Tout cela ne va pas sans la satisfaction des besoins de formation. Le rapport place l’augmentation du nombre de médecins spécialisés en obésité comme une « urgence absolue« , mais aussi l’inclusion de la formation à la prévention dans les études médicales de base. De même, tous les professionnels de santé y compris auxiliaires de santé devraient avoir une formation sur l’obésité, entretenue par la formation continue.

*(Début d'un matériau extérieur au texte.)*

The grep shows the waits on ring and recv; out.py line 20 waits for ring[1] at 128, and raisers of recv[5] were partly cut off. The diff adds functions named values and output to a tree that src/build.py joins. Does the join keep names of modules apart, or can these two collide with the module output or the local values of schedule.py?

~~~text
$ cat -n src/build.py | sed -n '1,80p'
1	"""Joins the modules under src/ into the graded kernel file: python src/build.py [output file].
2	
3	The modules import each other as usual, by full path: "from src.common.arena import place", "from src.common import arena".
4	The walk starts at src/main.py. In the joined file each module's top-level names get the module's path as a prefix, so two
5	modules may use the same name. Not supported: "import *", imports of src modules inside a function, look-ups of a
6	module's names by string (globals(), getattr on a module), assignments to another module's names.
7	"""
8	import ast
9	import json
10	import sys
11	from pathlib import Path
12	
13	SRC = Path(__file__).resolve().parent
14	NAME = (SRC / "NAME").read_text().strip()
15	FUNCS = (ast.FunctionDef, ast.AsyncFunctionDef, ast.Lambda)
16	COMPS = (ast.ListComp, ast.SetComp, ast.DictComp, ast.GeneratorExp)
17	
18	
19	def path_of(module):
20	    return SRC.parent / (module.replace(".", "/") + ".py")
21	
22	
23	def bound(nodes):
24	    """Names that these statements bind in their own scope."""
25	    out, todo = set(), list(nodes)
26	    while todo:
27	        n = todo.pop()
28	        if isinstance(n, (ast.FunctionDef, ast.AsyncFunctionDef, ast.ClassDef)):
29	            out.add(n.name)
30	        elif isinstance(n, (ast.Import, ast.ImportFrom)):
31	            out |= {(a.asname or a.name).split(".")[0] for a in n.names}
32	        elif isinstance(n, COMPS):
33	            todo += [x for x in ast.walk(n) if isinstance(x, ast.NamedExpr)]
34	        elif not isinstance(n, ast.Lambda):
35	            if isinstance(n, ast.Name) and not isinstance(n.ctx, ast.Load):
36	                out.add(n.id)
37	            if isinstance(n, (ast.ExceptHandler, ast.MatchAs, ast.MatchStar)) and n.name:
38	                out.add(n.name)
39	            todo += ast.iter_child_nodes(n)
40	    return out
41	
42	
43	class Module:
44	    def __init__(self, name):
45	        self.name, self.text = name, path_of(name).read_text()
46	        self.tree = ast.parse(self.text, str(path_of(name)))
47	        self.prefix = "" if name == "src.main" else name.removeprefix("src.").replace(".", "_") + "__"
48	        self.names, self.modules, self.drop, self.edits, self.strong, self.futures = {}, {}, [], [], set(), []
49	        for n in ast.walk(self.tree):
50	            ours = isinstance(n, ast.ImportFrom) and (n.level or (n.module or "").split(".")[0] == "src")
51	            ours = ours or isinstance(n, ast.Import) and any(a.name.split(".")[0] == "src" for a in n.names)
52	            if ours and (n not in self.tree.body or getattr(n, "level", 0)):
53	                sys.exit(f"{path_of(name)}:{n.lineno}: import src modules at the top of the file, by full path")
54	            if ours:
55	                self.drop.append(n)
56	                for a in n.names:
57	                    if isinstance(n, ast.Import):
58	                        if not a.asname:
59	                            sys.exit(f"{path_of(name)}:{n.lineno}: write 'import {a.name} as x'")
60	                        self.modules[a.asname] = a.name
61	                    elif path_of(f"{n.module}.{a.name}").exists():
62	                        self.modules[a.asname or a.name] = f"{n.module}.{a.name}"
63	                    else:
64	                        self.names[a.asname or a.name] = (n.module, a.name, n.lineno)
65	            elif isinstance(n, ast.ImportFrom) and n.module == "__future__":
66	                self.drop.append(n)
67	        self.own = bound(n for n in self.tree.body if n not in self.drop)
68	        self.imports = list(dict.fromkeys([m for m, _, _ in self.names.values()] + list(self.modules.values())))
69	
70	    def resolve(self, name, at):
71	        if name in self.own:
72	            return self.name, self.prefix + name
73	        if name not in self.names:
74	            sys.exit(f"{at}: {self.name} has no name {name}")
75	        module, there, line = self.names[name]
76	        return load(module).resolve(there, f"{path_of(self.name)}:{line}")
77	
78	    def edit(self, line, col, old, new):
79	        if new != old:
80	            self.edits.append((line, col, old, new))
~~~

Recherche française sur l’obésité : en décrochage

Le 3e objectif, c’est la recherche et l’innovation, avec le constat d’un déficit majeur d’investissement sur le thème de l’obésité entraînant une recherche à la traîne au niveau international pour la France, contrairement à de nombreux pays comme l’Allemagne, les pays scandinaves et les États-Unis qui investissent massivement dans ce domaine. Un choix judicieux selon l’OCDE qui parle d’excellent retour sur investissement, étant donné les coûts faramineux des coûts directs et indirects de l’obésité.

Le rapport Laville préconise ainsi 3 axes : création d’un réseau national de recherche transdisciplinaire sur l’obésité, le soutien aux cohortes existantes comme exposé plus haut dans cet article, et le soutien à la recherche clinique.

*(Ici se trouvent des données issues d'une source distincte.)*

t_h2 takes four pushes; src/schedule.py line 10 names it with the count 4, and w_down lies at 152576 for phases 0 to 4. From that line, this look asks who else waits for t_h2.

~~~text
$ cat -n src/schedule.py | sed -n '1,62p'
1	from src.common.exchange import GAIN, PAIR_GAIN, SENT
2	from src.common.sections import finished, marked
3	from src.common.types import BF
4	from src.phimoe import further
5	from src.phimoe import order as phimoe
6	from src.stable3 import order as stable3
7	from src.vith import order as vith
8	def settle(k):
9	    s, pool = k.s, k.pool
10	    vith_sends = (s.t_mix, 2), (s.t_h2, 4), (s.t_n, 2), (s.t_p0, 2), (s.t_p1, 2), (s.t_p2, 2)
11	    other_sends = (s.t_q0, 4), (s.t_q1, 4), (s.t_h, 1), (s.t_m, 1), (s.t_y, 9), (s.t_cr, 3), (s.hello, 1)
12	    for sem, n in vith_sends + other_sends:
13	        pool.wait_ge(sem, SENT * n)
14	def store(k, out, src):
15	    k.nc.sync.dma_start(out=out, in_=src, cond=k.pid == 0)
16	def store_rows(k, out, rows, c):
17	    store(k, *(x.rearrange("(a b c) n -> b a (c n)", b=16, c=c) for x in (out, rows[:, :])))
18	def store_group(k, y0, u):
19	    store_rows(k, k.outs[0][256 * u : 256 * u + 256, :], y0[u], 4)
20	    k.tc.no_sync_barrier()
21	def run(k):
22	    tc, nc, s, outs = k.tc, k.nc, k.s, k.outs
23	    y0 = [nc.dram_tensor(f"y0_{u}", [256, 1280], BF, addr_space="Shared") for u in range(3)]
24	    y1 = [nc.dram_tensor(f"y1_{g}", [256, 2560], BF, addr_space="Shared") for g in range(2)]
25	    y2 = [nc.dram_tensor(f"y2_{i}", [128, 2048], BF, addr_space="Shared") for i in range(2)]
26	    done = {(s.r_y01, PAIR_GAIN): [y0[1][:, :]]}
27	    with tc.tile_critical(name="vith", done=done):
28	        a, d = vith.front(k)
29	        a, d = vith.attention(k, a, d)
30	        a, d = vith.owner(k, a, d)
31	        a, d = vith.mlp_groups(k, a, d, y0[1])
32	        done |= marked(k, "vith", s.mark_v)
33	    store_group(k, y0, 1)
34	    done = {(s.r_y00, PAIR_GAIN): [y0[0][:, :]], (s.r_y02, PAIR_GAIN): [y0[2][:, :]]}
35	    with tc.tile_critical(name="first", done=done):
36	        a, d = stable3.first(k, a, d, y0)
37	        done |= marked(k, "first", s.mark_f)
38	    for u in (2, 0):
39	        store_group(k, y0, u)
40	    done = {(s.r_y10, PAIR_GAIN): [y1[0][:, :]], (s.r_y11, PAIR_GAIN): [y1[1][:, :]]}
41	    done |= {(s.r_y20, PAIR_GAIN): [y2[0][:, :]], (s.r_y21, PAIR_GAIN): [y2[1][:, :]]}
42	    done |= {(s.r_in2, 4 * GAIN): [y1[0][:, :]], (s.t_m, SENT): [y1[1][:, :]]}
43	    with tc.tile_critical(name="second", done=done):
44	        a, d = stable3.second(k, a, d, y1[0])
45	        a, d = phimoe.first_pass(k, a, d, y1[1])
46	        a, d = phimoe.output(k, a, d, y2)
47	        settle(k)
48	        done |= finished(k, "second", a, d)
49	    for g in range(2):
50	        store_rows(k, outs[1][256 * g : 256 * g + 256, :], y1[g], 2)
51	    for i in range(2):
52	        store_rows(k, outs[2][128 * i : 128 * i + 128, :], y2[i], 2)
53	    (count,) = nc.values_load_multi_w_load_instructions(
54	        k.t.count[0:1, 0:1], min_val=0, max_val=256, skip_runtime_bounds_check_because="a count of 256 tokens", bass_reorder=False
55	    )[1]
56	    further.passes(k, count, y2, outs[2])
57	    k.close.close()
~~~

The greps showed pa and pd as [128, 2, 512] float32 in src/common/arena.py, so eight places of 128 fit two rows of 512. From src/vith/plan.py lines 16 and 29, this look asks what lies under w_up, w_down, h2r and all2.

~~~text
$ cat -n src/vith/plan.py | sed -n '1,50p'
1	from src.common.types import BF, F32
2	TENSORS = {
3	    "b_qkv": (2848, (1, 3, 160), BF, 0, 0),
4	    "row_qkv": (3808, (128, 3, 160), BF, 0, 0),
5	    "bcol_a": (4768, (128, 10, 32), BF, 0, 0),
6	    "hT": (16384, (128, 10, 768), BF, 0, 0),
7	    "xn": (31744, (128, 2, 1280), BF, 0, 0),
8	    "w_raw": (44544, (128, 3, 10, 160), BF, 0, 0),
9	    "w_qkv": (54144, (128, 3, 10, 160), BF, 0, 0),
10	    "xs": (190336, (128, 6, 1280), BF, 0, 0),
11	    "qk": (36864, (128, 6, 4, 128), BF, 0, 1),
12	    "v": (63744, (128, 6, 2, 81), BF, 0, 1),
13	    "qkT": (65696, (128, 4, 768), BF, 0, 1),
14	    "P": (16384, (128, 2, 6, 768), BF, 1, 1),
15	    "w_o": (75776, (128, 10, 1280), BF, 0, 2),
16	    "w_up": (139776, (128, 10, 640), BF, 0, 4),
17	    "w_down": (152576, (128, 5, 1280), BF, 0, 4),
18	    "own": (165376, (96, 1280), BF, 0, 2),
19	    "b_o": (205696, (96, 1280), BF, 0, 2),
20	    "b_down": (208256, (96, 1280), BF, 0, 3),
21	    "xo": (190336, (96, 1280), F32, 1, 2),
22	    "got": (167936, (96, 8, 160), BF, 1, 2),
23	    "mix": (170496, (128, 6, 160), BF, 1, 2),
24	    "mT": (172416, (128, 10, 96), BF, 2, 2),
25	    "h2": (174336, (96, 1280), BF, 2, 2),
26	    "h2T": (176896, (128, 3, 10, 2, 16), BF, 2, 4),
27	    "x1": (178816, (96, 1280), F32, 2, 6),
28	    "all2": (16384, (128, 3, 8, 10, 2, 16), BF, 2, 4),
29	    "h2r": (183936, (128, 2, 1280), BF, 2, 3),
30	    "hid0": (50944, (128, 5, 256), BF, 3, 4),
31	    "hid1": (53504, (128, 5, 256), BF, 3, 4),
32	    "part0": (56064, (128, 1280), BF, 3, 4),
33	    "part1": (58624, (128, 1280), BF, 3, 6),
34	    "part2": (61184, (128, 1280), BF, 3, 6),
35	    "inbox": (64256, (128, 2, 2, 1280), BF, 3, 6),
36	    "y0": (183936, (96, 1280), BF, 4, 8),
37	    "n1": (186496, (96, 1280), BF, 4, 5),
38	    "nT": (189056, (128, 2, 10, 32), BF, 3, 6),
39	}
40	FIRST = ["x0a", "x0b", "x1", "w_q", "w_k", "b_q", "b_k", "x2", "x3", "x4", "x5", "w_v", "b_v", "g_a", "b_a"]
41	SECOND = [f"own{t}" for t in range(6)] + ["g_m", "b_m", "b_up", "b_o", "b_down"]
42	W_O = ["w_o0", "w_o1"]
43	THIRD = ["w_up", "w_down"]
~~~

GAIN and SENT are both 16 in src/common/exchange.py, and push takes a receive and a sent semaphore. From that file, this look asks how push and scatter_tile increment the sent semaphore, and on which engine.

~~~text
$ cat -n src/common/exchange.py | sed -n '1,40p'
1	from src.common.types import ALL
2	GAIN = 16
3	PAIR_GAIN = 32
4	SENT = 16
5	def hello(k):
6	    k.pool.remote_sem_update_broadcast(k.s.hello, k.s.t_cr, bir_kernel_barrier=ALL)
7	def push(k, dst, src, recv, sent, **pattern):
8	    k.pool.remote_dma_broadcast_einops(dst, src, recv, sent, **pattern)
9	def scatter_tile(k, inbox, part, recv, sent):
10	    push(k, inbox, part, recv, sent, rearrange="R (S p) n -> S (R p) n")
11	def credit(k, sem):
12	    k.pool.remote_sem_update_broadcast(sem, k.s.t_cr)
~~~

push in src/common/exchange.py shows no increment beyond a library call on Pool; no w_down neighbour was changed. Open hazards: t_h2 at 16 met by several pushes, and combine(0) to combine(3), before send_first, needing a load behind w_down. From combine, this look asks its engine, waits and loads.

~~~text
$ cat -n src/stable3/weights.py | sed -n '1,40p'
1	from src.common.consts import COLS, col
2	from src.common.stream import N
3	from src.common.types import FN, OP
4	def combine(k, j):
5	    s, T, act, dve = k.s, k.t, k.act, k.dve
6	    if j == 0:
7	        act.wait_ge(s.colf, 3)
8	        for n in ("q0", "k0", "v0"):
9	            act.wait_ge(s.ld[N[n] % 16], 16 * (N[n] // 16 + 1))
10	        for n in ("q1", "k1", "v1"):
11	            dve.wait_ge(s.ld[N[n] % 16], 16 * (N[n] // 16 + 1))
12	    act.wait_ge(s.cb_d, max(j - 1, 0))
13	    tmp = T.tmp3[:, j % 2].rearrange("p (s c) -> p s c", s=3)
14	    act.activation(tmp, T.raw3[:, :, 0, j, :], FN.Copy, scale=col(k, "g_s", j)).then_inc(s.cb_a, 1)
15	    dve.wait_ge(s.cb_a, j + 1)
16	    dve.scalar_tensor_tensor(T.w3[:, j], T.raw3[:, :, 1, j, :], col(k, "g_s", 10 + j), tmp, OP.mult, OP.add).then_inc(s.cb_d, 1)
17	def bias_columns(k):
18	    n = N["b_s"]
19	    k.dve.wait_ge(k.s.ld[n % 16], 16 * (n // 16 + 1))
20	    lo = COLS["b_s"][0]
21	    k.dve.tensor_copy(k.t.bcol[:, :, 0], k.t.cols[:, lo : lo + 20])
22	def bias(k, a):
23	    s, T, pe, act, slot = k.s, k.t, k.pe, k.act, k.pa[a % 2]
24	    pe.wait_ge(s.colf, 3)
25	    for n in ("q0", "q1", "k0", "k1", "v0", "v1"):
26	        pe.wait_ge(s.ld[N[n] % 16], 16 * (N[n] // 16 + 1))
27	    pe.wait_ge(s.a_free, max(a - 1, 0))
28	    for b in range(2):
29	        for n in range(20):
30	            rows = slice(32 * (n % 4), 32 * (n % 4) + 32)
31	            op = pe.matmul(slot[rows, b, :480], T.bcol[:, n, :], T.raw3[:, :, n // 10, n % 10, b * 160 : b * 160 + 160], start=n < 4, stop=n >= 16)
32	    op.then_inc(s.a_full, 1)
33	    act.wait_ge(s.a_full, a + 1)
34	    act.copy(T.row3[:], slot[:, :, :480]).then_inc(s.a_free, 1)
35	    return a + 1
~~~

L’Outre-mer (DROM) prioritaire

C’est en soi l’objectif n°4 du rapport Laville, les départements et régions d’Outre-mer cumulant « tous les obstacles » avec une situation sanitaire très dégradée : forte prévalence de l’obésité et en conséquence beaucoup de diabète, syndrome métabolique, hypertension artérielle, insuffisance rénale chronique, maladies coronariennes, AVC (accidents vasculaires cérébraux).

Notre conclusion sur ce rapport : il révèle l’enjeu du traitement de l’obésité non plus comme seul facteur de risque mais comme maladie, d’où cette demande de reconnaissance comme ALD. si cette préconisation aboutit, elle permettrait plus facilement le développement de la prise en charge préconisée, y compris les médicaments. Certains débats actuels sont ancrés dans le faux dilemme de la prévention versus traitement. En l’état actuel alarmant de la situation et la dynamique du fléau de l’obésité, pourquoi les opposer ? Cette réflexion est dans le contexte des nouveaux médicaments, à l’origine contre le diabète qui commencent à être autorisés pour le traitement de l’obésité avec des résultats spectaculaires. Ils coûtent cher et leur remboursement pourrait contribuer à changer la donne. Nous avons abondamment parlé de ces molécules (voir ci-dessous « Pour aller plus loin », et il y en a d’autres en développement avec des mécanismes d’action différents.

Côté prévention, les mesures proposées paraissent essentielles pour éduquer les jeunes – et leur parents – à une alimentation saine avec un ennemi déclaré qui est le sucre.